▸ BRIEF: The required answer is every line of the data containing the word "DVEq".

Saved entries:
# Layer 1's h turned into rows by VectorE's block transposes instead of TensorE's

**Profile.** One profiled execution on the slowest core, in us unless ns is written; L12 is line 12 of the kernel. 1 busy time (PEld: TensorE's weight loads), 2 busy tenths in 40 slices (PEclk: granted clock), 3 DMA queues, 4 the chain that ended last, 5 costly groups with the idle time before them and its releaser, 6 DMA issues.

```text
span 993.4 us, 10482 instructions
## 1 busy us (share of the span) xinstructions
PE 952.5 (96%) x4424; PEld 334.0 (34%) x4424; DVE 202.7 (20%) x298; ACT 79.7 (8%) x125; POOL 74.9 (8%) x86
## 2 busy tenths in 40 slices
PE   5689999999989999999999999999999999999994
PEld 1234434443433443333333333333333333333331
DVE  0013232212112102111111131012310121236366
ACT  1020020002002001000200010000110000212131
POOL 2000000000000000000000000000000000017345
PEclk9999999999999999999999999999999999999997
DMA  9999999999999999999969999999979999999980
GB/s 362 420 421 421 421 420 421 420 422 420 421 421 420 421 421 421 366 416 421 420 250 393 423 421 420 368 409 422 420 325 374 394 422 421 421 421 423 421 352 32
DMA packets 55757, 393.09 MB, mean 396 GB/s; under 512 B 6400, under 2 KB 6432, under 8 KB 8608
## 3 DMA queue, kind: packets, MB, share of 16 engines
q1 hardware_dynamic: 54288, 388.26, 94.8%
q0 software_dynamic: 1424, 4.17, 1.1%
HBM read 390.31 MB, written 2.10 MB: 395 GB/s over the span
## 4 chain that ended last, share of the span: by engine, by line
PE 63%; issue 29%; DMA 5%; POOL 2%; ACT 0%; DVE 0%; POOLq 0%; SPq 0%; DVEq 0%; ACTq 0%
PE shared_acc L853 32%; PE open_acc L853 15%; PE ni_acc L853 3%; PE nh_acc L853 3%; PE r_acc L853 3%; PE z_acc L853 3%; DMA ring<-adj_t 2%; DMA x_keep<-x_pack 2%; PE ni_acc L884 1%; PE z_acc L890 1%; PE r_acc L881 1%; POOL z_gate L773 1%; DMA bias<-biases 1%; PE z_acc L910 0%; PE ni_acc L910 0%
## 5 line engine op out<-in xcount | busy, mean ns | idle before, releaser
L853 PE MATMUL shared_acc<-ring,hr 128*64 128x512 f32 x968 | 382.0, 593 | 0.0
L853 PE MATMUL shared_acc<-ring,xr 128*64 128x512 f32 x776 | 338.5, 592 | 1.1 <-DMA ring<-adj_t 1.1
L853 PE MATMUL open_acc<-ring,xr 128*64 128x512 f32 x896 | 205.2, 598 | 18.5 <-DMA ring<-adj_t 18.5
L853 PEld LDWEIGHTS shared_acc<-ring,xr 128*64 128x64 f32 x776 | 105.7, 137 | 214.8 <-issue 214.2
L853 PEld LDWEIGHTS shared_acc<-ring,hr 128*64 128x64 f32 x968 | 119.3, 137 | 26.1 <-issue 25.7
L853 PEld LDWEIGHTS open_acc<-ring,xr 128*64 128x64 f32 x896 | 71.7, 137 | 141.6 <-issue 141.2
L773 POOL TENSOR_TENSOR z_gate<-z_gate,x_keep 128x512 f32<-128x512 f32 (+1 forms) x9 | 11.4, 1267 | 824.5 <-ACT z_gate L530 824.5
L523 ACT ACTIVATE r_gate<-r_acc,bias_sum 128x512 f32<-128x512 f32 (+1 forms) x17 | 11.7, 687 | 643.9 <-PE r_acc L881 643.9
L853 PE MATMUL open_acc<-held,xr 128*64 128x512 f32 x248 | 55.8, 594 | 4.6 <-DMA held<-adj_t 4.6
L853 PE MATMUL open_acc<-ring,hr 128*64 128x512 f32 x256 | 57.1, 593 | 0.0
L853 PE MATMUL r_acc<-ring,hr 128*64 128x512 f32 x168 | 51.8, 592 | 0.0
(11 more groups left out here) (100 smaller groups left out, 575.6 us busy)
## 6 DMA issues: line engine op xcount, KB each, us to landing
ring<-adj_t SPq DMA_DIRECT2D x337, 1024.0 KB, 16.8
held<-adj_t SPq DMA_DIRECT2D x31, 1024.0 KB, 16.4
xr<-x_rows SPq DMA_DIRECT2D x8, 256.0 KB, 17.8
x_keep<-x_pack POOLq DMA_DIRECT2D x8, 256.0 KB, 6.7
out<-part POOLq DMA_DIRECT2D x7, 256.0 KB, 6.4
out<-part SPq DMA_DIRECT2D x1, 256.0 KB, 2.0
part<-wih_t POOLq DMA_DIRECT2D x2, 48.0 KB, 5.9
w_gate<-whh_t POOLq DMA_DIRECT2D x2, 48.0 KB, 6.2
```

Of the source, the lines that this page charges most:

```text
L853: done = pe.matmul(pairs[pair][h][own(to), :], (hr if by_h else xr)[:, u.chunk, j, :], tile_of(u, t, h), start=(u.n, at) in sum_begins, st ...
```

* * *

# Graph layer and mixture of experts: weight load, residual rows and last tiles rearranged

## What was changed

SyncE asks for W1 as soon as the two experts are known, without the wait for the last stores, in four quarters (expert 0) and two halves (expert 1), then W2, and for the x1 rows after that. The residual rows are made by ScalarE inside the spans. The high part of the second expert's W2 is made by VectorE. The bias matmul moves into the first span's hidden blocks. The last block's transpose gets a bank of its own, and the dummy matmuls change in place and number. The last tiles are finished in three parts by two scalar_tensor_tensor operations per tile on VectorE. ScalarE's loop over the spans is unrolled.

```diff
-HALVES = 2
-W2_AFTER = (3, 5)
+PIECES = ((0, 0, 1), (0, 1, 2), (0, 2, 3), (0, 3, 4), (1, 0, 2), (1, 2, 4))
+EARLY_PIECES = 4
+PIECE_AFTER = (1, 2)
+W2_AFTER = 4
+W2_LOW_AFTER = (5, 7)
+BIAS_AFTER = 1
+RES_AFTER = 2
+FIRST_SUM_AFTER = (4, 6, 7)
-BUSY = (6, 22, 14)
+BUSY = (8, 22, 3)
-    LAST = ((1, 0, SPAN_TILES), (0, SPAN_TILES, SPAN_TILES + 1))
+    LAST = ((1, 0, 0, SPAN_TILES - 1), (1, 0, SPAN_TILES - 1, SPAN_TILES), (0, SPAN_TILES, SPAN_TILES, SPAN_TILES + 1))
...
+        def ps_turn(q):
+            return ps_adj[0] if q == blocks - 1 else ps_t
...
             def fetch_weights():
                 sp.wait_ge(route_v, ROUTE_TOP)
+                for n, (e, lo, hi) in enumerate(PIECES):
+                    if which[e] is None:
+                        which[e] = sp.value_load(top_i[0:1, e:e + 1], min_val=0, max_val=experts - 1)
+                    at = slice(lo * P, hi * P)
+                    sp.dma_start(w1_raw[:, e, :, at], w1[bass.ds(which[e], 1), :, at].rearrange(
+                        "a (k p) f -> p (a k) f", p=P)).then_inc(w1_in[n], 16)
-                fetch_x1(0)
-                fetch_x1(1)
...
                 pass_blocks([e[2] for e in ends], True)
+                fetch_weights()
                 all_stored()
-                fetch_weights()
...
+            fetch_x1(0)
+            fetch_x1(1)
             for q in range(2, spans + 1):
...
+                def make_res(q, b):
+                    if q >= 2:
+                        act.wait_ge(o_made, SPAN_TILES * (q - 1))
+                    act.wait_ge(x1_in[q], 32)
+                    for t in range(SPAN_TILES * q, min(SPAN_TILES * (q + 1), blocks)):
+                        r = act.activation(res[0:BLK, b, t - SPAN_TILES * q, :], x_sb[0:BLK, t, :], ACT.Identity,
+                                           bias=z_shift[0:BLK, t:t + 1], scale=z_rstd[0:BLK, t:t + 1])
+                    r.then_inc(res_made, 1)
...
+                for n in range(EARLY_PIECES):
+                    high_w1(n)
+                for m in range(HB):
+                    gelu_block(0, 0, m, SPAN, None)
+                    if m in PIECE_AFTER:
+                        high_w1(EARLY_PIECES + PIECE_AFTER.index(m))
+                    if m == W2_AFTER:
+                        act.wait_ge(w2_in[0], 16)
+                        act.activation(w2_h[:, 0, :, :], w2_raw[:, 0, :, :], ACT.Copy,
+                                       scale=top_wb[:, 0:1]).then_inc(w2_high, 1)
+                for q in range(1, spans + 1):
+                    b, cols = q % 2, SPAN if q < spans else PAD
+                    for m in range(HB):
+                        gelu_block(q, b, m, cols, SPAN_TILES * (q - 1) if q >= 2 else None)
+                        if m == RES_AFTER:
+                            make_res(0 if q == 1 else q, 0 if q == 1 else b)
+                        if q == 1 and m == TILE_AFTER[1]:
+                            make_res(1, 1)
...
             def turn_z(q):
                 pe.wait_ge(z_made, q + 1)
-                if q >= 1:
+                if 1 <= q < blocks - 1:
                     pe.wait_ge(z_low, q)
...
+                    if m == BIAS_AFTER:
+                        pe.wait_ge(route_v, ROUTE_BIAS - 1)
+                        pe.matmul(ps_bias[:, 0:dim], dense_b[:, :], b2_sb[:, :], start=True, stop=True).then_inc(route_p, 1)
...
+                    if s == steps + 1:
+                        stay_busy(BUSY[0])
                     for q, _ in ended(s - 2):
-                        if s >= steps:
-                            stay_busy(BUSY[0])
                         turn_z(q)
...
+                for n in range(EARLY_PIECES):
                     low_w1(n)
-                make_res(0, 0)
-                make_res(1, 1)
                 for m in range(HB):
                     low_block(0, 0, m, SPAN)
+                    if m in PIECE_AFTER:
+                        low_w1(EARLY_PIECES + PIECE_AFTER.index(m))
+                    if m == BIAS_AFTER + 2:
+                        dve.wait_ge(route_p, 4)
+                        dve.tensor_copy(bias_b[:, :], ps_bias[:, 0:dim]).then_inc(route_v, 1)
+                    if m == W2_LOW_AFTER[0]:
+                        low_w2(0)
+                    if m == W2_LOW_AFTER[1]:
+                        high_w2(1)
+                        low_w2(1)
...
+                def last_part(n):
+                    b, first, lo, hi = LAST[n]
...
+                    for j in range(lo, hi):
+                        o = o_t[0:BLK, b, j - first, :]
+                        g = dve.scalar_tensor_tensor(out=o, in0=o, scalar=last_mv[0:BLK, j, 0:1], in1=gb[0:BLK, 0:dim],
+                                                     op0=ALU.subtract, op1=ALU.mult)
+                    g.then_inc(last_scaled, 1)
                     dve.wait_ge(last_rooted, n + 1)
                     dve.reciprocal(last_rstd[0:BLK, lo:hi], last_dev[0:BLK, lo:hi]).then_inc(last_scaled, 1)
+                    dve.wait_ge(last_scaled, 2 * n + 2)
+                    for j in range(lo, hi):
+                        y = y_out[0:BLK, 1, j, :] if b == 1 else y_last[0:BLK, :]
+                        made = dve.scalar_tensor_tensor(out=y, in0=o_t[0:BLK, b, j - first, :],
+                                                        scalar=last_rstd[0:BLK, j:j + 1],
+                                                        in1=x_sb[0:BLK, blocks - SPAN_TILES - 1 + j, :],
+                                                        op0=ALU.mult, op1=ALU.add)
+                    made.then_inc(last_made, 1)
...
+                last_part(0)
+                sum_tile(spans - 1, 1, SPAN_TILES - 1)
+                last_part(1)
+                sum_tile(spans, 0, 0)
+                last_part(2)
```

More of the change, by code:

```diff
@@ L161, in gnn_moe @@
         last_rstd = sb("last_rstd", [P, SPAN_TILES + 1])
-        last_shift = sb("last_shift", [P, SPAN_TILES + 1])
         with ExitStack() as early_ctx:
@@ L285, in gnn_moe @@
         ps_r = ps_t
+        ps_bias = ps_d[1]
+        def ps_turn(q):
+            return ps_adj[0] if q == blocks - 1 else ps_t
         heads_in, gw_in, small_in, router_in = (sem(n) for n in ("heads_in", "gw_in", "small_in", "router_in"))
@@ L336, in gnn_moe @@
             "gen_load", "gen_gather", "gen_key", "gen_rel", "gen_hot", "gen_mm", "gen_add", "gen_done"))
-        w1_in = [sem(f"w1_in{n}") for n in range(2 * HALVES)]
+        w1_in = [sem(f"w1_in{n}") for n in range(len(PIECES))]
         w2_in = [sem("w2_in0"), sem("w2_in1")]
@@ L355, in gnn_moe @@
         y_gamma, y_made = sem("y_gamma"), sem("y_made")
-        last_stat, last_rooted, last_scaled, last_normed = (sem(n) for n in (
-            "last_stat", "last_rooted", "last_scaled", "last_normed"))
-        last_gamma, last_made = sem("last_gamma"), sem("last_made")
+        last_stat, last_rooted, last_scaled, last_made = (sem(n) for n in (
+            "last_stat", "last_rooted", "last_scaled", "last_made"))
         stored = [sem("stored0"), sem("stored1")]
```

...

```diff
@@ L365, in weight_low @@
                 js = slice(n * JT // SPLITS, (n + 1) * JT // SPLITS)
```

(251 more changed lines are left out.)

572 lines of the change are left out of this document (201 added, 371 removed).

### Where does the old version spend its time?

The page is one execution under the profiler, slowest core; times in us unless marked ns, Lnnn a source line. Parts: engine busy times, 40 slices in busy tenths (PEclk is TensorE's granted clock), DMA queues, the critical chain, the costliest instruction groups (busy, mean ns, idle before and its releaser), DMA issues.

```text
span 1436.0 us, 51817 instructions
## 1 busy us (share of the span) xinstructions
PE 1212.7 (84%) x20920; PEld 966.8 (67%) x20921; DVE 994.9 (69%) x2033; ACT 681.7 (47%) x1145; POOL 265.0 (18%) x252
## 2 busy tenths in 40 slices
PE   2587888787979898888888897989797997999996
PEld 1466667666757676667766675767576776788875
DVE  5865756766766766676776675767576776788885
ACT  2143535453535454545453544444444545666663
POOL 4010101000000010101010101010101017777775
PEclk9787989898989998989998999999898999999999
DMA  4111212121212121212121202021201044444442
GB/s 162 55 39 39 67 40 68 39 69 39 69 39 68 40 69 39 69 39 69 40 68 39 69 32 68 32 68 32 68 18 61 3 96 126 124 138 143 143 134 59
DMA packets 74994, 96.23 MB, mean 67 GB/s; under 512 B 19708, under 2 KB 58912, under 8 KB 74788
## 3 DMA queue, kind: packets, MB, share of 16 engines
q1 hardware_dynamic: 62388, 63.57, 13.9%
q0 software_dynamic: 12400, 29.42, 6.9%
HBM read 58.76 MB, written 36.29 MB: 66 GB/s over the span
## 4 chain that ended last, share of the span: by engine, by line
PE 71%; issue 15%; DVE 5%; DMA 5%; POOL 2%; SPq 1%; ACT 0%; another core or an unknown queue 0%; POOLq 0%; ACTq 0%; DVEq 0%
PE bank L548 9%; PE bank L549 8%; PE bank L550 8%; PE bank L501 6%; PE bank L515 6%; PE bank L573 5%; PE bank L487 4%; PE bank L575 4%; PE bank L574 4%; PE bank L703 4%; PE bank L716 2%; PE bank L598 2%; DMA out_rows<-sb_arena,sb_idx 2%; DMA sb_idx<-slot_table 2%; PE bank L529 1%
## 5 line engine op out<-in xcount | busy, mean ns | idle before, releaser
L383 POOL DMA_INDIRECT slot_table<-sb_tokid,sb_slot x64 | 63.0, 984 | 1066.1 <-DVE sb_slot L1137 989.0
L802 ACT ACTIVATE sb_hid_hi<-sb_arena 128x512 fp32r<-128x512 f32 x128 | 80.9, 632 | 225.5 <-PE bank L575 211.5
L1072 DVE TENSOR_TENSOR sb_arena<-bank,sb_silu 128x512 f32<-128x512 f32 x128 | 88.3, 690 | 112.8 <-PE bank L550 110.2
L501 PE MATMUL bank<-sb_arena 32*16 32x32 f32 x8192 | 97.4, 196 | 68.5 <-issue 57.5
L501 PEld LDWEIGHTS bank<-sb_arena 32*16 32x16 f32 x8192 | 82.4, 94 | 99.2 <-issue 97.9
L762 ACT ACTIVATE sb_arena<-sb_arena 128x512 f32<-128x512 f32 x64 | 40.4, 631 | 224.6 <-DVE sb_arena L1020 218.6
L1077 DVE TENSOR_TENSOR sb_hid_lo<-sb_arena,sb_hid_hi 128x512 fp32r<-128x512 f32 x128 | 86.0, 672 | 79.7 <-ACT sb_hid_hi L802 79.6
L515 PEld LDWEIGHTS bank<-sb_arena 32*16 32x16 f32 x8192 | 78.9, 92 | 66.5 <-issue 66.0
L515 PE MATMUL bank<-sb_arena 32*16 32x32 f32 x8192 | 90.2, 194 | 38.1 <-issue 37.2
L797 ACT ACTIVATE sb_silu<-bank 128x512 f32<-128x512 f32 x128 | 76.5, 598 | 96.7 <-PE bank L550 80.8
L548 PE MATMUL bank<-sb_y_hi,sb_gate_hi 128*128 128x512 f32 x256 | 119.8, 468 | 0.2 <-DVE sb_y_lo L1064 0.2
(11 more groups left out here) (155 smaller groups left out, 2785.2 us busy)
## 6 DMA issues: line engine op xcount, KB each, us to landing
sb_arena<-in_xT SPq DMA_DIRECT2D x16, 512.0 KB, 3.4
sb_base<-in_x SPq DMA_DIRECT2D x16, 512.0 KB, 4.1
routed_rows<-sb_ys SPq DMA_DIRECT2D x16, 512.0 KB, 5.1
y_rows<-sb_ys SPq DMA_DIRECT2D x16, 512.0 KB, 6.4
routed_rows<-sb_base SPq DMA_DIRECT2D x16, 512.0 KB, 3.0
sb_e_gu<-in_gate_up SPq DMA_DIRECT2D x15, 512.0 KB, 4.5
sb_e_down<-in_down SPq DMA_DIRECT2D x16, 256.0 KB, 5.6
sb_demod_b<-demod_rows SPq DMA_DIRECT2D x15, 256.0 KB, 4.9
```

▸ EXERCISE OUTPUT:
PE 63%; issue 29%; DMA 5%; POOL 2%; ACT 0%; DVE 0%; POOLq 0%; SPq 0%; DVEq 0%; ACTq 0%
PE 71%; issue 15%; DVE 5%; DMA 5%; POOL 2%; SPq 1%; ACT 0%; another core or an unknown queue 0%; POOLq 0%; ACTq 0%; DVEq 0%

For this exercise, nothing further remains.